You may think that external factors—the insensitive actions of other people, for example, or frustrating situations—are causing your anger. But anger problems have less to do with what happens to you than how you interpret and think about what happened. Common negative thinking patterns can trigger and fuel anger and this is what you should avoid.
Clues that you have anger issues
You have a hard time compromising. Is it hard for you to understand other people’s points of view, and even harder to accept you are wrong? If you grew up in a family where anger was out of control, you may remember how the angry person got his or her way by being the loudest and most demanding.
You have trouble expressing emotions other than anger. Do you pride yourself on being tough and in control? Do you feel that emotions like fear, guilt, or shame don’t apply to you? Everyone has those emotions so you may just be using anger as a cover.
You view different opinions as a personal challenge. Do you believe that your way is always right and get angry when others disagree? If you have a strong need to be in control or a fragile ego, you may interpret other perspectives as a challenge to your authority, rather than simply a different way of looking at things.

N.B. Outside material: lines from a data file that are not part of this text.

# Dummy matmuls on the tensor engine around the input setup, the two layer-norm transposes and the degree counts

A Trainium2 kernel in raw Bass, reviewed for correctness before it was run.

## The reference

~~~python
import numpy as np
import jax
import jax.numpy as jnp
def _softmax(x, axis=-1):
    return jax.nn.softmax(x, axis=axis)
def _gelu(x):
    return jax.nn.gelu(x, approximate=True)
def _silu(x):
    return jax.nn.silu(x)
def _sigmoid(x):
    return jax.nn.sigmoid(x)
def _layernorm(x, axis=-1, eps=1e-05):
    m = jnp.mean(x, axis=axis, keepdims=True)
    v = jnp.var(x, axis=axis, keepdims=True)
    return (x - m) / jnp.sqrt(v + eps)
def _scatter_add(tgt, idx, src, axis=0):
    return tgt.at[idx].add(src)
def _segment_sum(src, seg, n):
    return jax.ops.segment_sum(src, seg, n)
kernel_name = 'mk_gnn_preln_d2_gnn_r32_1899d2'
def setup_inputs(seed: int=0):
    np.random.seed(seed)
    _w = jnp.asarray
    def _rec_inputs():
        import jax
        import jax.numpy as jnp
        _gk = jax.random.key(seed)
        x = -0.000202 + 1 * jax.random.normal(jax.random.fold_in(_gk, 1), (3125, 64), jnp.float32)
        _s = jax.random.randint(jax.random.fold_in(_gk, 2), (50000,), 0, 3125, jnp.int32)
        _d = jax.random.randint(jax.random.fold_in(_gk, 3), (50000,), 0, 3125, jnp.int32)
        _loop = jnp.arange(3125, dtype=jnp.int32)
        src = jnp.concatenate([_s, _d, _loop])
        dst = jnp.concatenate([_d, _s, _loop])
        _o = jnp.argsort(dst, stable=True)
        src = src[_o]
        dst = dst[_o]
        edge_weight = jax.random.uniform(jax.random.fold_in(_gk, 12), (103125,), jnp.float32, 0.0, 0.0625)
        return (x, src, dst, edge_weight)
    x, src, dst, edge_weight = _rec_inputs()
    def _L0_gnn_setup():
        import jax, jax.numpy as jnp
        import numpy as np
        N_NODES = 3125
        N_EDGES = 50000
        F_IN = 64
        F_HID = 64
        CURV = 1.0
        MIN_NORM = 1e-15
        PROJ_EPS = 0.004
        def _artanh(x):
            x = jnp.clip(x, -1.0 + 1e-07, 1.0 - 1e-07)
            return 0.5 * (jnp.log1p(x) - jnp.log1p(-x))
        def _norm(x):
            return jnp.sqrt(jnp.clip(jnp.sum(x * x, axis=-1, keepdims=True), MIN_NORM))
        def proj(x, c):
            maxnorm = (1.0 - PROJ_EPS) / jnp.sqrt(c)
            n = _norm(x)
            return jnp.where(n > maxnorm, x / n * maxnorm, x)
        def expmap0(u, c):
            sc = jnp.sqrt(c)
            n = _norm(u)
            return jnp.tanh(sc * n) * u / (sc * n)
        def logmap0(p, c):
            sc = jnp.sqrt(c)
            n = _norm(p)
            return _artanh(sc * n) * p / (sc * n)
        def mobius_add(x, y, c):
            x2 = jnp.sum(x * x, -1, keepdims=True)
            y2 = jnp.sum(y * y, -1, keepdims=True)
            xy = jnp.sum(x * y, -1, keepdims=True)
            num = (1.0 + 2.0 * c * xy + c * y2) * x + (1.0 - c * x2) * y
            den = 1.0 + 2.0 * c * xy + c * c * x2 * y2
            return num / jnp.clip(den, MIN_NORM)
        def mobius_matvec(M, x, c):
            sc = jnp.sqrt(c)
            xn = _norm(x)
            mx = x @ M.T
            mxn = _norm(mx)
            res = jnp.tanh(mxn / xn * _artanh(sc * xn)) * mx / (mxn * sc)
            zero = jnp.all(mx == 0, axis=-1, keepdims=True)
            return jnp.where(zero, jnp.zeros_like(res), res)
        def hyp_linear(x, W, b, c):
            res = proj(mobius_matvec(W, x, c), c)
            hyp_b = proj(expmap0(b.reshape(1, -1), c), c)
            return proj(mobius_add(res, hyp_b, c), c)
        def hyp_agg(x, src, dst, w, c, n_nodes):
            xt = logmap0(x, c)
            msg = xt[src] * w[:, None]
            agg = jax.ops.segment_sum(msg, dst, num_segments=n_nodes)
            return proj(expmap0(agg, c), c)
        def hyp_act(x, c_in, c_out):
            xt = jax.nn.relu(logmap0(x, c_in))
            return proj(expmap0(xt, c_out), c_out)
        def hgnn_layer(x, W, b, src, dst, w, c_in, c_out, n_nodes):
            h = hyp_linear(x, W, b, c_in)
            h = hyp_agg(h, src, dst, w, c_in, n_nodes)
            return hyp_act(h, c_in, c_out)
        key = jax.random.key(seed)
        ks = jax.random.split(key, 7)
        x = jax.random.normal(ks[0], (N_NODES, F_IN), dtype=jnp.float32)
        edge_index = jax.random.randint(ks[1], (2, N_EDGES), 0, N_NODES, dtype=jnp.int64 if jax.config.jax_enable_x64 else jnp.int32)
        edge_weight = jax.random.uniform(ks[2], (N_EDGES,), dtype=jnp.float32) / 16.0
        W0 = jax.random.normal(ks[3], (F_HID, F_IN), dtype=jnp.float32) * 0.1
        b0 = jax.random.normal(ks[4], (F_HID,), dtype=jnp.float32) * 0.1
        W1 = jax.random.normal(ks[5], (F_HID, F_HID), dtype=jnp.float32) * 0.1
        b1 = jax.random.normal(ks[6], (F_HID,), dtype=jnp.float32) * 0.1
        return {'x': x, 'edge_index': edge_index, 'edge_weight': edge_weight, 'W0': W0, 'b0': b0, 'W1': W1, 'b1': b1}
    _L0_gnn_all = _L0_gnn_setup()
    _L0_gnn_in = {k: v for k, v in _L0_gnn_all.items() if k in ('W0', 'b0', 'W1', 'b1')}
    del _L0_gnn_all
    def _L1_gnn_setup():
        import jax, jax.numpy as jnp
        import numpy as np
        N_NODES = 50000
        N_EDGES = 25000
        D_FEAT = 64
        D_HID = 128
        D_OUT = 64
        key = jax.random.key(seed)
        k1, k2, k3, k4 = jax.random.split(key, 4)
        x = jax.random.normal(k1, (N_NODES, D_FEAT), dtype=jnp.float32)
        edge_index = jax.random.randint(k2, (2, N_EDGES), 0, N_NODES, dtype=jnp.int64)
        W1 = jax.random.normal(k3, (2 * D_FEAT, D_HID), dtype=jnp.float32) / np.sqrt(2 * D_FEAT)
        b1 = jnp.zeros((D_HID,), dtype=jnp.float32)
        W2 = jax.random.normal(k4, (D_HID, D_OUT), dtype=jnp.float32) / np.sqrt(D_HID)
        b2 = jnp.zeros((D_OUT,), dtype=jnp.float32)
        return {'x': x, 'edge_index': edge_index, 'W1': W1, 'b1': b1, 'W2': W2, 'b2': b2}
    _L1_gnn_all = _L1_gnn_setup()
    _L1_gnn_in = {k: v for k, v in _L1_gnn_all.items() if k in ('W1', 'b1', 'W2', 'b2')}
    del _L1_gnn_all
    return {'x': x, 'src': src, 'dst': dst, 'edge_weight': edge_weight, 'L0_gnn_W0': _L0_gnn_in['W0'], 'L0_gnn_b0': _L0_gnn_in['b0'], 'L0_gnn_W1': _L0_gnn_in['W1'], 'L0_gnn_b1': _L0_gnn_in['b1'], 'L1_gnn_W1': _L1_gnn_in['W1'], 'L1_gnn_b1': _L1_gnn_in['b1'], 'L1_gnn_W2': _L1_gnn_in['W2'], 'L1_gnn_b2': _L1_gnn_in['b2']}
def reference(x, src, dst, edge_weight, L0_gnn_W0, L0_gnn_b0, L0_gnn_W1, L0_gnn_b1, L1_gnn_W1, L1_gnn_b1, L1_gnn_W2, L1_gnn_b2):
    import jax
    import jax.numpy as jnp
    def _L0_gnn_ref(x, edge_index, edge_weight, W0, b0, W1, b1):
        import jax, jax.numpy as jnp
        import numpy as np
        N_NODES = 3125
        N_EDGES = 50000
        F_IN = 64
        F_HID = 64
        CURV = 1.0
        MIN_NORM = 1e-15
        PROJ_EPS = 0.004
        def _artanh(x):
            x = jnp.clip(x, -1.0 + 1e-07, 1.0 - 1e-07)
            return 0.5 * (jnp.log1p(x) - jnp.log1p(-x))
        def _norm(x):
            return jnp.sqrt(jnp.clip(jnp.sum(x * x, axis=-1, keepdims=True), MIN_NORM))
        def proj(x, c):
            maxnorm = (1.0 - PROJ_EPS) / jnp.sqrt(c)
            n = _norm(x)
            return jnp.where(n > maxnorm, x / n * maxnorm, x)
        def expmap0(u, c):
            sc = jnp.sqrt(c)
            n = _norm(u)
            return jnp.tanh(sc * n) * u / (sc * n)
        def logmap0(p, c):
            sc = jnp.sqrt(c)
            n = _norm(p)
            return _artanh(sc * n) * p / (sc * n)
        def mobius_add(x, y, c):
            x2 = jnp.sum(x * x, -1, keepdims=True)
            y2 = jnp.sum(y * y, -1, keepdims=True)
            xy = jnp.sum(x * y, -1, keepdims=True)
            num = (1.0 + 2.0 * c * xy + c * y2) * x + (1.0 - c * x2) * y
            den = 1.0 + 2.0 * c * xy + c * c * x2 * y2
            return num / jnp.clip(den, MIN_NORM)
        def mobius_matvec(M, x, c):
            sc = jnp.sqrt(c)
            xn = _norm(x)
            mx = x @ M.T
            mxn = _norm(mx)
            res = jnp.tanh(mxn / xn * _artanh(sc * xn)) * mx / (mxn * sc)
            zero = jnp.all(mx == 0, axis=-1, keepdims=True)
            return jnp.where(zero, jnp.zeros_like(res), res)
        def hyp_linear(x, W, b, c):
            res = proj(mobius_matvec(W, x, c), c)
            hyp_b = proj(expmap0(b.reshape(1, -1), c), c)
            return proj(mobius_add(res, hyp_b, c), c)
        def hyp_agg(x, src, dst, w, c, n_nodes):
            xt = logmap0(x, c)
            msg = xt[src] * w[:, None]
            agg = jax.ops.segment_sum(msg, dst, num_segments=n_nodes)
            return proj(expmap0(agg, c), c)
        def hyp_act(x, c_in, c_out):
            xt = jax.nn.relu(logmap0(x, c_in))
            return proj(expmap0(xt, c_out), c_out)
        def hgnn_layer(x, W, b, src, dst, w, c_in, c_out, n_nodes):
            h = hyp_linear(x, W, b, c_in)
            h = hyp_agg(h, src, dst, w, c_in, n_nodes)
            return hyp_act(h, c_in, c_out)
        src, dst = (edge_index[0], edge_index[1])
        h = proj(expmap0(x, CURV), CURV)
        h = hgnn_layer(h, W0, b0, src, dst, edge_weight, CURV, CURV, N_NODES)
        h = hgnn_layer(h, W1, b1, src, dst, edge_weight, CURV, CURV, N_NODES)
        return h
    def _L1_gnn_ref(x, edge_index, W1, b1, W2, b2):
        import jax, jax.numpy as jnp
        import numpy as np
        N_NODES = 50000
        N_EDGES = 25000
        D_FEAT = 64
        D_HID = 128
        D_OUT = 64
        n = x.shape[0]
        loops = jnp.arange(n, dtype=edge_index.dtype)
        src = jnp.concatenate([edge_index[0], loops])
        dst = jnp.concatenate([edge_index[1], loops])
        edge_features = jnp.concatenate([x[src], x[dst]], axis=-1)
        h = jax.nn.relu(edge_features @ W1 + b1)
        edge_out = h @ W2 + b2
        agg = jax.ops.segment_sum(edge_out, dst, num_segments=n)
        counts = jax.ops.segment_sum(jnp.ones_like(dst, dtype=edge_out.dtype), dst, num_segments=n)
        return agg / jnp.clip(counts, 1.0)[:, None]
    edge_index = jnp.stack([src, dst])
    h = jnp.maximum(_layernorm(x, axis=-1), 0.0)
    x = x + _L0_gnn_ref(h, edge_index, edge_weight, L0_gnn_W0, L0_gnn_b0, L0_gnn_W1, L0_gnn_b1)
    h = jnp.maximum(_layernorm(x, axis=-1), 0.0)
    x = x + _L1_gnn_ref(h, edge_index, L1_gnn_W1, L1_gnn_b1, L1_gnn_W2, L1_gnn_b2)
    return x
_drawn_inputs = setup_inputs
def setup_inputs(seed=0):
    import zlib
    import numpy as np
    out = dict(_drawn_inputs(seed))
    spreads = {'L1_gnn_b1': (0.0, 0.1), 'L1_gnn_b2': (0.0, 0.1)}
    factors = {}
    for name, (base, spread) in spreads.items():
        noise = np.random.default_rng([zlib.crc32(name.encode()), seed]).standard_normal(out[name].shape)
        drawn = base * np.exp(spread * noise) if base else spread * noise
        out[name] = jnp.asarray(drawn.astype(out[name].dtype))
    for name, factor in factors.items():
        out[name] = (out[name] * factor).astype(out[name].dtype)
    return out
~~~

How to Turn Around Your Temper Issues
- Get to the heart of it. What are you really mad about? If you dig deep, you’ll realize it probably isn’t about dirty dishes―or your friends, or any of the other small things that make you so frustrated. Consider seeking professional help if you can’t get to the bottom of it on your own.
- Get acquainted to anger clues. Become aware of the actions and feelings associated with your irritation. When you’re upset, do you slam your fists against the wall? Pace around the room? Grumble, swear, or grit your teeth? As you identify and experience each physiological response, make a mindful effort to do something―anything―else.
- Visualize peace. Try this technique to stop allowing your anger before it overtakes you. Imagine your breath as a wave, a surge of color, or even a breeze. Watch it come in and out; optimally each breath will be deep and quiet. Hear yourself speaking calmly and softly to yourself and to others.
- Focus on the physical sensations of anger. While it may seem counter-intuitive, tuning into the way your body feels when you’re angry often lessens the emotional intensity of your anger.
- Take some deep breaths. Deep, slow breathing helps counteract rising tension. The key is to breathe deeply from the abdomen, getting as much fresh air as possible into your lungs.
- Exercise. A brisk walk around the block is a great idea. It releases pent-up energy so you can approach the situation with a cooler head.